Teen Shot Dead By Police As His Car Was Driving Away, Chief Says
Jordan Edwards, a high school freshman, was leaving a house party in a Dallas suburb late Saturday night with several friends when police officers arrived outside. The officers were investigating a complaint about noisy teenagers in the neighborhood, and they had heard gunshots in the area as they approached.
Within minutes, the black 15-year-old passenger had been killed — shot in the head by an officer through the front passenger window and pronounced dead at the hospital shortly afterward.
The next day, Balch Springs police Chief Jonathan Haber apologized to Edwards' family at a news conference, explaining the situation by saying the vehicle was backing toward officers "in an aggressive manner."

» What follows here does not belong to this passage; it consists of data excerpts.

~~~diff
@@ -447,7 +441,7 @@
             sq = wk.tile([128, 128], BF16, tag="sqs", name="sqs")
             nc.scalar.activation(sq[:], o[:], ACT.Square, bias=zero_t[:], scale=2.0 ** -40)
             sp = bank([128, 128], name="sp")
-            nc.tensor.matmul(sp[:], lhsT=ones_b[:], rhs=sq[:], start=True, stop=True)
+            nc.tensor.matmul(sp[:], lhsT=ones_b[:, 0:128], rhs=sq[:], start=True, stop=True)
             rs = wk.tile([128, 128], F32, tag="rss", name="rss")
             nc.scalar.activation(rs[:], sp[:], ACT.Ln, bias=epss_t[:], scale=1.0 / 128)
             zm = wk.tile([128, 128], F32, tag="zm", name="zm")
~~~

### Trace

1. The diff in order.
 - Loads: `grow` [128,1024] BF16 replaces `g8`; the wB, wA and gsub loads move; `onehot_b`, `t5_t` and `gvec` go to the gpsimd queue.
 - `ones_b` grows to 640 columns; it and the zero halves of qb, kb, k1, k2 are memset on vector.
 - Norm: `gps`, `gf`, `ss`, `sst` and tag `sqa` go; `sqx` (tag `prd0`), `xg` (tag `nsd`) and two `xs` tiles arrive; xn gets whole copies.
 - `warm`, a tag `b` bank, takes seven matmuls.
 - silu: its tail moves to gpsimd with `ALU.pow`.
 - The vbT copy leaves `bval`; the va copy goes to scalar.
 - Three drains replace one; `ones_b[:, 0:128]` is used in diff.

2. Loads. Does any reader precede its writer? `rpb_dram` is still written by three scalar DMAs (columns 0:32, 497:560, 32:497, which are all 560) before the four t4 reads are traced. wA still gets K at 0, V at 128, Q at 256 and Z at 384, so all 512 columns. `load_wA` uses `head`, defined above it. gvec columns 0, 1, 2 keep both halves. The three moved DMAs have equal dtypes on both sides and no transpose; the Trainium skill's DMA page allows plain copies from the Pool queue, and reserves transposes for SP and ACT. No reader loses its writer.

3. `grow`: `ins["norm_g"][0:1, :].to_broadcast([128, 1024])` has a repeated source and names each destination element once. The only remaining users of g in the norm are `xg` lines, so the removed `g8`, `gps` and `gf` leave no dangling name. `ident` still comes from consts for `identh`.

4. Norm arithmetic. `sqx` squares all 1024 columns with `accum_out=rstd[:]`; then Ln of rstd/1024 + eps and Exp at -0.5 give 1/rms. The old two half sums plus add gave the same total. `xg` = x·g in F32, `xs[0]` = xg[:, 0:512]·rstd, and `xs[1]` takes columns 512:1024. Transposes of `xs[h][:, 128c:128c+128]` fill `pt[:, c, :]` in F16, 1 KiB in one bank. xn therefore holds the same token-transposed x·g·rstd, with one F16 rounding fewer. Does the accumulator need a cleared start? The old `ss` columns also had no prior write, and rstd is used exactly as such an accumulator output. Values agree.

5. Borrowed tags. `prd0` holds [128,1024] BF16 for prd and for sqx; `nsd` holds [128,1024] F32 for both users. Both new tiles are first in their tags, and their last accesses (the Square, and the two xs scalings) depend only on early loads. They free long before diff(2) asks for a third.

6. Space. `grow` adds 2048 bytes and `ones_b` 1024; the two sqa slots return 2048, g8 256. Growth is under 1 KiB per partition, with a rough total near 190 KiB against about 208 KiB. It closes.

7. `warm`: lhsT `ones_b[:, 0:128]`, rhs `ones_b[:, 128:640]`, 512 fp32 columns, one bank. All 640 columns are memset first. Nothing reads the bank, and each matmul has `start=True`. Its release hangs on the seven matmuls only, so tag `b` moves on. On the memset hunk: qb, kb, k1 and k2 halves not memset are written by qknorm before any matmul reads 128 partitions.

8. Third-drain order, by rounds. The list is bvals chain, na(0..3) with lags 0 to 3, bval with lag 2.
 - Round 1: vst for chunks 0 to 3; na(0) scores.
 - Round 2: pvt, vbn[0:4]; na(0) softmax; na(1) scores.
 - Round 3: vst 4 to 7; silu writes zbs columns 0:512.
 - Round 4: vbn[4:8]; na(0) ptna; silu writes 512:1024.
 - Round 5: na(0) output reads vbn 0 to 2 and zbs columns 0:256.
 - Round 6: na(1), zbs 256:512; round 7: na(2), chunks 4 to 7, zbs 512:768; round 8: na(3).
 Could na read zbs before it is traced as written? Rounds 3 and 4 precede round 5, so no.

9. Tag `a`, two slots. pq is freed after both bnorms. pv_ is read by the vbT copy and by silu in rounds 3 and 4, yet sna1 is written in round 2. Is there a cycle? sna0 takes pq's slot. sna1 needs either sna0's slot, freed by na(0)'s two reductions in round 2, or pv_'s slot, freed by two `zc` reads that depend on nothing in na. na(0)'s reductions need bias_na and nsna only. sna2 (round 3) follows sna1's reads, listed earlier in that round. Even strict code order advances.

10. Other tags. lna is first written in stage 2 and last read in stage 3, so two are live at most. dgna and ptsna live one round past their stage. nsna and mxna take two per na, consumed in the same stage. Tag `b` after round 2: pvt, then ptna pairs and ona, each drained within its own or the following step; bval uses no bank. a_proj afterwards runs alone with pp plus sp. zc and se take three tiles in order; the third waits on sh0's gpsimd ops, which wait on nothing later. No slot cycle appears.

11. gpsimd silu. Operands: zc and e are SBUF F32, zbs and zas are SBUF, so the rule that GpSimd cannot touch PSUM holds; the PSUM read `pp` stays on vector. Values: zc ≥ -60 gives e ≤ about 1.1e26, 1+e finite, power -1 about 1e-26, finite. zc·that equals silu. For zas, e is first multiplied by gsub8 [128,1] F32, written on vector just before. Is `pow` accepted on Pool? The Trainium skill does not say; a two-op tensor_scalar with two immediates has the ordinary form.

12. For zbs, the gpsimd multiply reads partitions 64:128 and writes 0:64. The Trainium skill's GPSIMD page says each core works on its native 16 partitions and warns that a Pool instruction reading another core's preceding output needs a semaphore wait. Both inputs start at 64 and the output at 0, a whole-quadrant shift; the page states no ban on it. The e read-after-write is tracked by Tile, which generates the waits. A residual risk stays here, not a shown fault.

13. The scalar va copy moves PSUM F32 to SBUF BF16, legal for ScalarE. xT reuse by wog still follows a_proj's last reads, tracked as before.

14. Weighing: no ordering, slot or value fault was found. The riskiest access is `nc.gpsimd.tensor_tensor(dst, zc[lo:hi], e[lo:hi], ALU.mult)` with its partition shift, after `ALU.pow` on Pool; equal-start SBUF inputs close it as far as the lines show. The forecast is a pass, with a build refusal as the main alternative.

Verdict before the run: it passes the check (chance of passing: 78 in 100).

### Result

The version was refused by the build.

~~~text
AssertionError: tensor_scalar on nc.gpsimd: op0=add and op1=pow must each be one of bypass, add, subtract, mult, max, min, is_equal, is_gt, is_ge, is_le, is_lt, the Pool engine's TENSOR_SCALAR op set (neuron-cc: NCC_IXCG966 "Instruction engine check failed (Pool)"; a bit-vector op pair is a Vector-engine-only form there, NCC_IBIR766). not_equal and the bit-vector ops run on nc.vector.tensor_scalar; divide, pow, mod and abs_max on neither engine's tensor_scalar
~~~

By Monday afternoon, however, Haber had retracted that account.
NPR's Wade Goodwyn explains the discrepancies as Haber laid them out:
"In fact, the car with five teenagers inside was moving forward, not backward, and away from the officers, not toward them. There was no altercation, known or otherwise.

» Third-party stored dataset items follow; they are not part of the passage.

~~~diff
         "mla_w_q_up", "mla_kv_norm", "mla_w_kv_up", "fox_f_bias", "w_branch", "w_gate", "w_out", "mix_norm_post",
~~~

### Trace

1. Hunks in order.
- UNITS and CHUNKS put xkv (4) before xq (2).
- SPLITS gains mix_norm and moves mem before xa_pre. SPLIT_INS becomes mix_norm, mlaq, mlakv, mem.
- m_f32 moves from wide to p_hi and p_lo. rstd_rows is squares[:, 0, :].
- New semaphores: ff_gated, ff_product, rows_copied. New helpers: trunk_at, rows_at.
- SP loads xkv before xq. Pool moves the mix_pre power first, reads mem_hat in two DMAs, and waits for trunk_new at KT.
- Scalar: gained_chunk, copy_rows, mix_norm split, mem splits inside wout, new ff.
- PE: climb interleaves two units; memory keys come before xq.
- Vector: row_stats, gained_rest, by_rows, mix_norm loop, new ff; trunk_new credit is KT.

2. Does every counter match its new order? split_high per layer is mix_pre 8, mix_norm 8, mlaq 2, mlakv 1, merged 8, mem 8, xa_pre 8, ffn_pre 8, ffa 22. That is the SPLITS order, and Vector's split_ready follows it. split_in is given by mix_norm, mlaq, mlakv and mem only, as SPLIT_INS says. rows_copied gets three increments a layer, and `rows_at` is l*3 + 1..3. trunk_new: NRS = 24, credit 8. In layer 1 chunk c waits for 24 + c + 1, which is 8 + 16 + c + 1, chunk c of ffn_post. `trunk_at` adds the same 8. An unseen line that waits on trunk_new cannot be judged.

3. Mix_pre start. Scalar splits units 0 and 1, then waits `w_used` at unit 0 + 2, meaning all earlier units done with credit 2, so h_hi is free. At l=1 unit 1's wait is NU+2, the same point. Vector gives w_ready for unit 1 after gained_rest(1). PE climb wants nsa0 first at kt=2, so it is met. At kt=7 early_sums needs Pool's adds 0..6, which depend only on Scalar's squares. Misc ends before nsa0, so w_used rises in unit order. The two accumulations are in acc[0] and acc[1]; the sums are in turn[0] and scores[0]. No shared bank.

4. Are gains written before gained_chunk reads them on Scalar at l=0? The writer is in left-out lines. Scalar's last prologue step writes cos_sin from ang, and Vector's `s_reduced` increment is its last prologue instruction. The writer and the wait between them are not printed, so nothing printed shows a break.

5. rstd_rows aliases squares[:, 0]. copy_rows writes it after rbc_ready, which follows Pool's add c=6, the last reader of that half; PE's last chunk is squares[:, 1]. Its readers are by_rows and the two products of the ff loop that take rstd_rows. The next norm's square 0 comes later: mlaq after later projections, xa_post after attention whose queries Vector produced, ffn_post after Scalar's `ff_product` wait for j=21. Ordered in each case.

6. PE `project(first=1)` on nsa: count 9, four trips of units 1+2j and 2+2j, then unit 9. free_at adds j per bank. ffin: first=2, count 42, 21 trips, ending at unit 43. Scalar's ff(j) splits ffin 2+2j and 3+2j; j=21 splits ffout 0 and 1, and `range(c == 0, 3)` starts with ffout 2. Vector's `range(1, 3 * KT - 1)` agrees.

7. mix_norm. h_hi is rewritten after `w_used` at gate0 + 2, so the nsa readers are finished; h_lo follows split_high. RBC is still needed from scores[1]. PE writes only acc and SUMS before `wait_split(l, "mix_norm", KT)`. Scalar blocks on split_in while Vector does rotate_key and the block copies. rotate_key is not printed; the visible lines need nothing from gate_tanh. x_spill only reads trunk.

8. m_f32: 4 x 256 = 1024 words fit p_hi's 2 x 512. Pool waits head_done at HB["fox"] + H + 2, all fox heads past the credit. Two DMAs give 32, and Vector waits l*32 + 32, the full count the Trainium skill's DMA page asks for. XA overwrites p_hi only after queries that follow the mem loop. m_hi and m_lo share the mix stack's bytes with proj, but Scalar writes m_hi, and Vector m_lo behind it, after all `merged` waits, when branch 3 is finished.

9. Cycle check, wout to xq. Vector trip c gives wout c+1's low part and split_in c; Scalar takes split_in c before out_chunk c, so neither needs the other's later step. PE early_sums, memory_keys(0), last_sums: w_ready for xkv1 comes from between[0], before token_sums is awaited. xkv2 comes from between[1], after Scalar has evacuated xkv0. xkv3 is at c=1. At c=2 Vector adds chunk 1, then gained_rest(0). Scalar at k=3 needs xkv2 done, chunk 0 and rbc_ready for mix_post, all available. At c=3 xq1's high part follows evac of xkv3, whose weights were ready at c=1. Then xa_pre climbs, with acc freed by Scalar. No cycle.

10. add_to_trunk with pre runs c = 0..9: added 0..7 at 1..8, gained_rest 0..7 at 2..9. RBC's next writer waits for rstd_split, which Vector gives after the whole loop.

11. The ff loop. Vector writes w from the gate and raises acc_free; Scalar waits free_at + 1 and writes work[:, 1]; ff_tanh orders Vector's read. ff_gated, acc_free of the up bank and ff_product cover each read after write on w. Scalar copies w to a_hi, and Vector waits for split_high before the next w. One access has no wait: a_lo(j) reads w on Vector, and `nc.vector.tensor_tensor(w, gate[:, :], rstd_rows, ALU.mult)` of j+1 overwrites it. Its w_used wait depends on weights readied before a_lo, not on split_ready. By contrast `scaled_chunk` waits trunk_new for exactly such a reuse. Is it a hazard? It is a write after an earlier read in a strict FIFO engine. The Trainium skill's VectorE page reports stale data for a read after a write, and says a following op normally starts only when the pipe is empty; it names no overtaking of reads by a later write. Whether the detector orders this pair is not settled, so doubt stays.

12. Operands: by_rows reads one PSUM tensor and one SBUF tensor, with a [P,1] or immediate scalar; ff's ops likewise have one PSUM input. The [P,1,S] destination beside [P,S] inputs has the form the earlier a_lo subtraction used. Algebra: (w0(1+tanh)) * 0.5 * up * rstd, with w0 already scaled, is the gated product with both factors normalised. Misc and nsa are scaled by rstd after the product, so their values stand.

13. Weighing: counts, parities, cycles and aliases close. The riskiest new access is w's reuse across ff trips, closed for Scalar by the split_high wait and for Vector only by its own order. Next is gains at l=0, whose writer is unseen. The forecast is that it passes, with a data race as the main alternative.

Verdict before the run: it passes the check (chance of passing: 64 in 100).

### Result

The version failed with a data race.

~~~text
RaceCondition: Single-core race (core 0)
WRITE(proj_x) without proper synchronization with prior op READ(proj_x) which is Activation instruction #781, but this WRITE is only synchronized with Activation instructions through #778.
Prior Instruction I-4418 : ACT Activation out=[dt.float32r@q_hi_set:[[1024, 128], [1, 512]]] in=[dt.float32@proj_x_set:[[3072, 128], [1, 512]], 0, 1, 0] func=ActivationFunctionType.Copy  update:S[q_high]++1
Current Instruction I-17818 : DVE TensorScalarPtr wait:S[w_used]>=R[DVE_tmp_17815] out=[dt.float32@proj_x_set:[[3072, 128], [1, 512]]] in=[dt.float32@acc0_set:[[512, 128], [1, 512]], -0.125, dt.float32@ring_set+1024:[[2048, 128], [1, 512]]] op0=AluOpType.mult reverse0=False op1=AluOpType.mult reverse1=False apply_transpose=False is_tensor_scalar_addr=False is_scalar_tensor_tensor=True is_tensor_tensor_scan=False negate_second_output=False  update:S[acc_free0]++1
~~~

"Nevertheless one of officers fired a rifle multiple times into the passenger window, killing young Jordan Edwards. None of the teens were carrying weapons, nor were they drunk.

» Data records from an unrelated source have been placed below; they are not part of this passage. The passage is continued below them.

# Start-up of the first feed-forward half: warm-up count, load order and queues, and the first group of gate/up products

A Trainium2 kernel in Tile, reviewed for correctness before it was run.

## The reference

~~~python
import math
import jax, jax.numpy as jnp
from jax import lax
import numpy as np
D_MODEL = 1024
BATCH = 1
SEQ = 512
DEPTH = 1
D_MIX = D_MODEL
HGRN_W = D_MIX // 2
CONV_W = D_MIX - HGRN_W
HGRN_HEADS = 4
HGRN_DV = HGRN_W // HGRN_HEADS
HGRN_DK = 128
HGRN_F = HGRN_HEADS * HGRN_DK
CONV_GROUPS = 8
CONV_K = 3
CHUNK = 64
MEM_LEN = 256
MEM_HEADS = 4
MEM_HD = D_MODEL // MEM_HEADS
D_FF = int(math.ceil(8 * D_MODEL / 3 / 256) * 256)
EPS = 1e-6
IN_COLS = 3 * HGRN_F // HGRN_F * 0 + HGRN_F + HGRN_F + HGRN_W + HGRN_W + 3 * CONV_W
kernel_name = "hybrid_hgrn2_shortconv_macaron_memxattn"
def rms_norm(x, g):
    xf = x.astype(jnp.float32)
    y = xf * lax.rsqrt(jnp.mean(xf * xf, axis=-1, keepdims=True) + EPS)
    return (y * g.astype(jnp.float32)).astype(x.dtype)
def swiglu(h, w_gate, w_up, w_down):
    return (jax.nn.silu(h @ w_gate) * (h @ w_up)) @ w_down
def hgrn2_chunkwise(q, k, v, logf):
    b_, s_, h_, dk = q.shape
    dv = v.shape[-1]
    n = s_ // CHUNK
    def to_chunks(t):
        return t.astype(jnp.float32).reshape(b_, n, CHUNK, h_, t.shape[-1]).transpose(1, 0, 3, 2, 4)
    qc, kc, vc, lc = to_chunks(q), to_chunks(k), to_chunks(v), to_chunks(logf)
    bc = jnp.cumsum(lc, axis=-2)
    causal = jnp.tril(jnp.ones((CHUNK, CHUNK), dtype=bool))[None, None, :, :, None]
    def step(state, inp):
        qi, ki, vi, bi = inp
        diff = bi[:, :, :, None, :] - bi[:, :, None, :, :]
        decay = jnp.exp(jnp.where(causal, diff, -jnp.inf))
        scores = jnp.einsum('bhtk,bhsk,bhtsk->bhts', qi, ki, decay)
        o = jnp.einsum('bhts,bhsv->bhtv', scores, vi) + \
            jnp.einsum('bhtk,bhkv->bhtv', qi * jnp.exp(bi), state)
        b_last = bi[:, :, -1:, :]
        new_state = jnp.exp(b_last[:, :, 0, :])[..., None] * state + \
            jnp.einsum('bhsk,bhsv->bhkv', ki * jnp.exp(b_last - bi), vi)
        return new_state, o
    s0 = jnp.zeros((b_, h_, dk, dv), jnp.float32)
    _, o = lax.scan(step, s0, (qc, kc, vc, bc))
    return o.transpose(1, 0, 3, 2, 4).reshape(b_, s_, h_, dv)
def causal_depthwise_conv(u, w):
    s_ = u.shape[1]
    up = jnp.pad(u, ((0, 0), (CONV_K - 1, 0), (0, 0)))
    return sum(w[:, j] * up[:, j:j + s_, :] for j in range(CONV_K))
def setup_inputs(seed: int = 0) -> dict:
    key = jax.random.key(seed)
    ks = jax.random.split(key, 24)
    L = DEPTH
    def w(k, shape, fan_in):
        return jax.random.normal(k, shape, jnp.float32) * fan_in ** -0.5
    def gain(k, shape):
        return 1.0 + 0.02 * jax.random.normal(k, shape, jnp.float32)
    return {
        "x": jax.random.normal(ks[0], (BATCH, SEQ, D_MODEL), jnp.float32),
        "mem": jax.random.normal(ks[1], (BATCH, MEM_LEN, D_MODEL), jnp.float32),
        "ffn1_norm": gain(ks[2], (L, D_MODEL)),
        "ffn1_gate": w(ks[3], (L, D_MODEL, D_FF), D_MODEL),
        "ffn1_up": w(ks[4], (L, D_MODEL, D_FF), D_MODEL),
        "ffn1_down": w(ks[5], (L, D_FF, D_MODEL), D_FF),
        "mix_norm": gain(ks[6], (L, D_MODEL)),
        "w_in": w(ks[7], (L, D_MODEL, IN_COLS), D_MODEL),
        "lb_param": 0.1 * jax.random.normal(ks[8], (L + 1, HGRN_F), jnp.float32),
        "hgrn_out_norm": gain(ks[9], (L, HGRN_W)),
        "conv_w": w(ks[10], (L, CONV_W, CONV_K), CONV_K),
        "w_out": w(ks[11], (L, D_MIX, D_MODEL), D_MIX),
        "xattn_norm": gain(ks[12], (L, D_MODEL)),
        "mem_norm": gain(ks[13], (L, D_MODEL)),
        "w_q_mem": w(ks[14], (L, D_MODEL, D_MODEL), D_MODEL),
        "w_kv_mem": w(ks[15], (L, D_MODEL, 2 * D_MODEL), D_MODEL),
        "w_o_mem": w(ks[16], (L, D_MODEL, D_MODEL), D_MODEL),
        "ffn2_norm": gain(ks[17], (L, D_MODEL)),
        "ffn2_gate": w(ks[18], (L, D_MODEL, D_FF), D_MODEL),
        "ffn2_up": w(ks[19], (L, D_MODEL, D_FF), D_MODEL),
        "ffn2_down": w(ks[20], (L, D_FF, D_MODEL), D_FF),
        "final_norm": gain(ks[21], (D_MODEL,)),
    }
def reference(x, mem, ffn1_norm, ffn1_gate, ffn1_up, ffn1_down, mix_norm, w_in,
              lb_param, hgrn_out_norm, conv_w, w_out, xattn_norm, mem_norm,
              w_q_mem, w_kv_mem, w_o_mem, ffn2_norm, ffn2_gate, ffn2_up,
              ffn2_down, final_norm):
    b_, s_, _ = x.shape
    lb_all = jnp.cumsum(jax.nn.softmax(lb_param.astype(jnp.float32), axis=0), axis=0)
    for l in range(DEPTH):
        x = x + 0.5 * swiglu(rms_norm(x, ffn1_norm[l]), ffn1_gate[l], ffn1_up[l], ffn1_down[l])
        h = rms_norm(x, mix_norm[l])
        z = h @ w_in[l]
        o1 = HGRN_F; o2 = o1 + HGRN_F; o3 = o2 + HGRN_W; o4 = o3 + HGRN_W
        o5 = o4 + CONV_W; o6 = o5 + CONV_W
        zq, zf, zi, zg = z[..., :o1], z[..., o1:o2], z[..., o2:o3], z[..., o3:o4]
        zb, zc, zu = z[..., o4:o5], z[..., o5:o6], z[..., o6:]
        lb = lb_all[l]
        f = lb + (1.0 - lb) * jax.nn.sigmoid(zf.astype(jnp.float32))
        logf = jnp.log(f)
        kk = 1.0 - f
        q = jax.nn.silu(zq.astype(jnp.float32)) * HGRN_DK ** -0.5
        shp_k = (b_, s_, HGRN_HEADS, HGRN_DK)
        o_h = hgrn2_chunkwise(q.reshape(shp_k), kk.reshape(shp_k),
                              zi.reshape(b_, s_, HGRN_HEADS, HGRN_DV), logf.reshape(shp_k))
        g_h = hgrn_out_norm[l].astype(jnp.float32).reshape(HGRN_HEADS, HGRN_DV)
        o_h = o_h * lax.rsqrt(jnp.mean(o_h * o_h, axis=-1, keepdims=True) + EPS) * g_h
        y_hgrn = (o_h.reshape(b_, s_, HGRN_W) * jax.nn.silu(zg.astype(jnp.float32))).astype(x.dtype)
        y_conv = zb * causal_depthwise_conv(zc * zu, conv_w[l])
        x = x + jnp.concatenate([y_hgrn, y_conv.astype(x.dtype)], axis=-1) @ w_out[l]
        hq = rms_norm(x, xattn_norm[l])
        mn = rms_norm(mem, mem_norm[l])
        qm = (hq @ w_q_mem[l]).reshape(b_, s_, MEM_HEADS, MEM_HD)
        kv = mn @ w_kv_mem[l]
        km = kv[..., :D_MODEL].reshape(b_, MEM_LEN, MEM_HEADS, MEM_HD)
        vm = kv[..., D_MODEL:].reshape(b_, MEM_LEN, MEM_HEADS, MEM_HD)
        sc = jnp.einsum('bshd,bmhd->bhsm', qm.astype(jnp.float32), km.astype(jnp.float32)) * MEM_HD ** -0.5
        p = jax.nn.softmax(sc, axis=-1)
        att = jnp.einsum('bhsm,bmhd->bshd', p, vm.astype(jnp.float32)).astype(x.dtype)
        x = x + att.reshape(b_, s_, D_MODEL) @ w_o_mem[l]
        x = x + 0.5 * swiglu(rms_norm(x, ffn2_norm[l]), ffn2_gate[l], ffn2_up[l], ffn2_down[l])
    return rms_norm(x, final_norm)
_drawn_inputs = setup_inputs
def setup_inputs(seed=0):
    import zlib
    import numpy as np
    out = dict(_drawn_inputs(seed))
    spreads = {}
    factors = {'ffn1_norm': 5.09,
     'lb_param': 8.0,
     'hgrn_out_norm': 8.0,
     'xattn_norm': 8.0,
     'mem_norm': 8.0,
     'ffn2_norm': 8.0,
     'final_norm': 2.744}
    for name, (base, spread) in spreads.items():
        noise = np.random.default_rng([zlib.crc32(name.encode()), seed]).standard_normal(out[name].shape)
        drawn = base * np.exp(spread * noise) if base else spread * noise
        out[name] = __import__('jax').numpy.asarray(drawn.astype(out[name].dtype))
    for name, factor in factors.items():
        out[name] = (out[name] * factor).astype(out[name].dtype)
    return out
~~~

"Chief Haber said his review of the officer's body camera video indicated the shooting may not meet his department's standards."
The officer, who remains unnamed, has been placed on administrative leave. Both the Dallas County Sheriff's Department and the Dallas County district attorney's public integrity unit are investigating the shooting.
"We offer our sincere condolences to Jordan's family and will continue to keep them in our thoughts and prayers as we move forward expeditiously, with a commitment to justice and transparency," District Attorney Faith Johnson's office said in a statement Monday.
The attorney for Edwards' family, Lee Merritt, said at a news conference Monday that the teen's parents will continue to push for the officer to be arrested and charged.
"We are declaring war on bad policing. This has happened far too often," Merritt said, while flanked by Edwards' family. "America must find a way to police its citizens without killing them."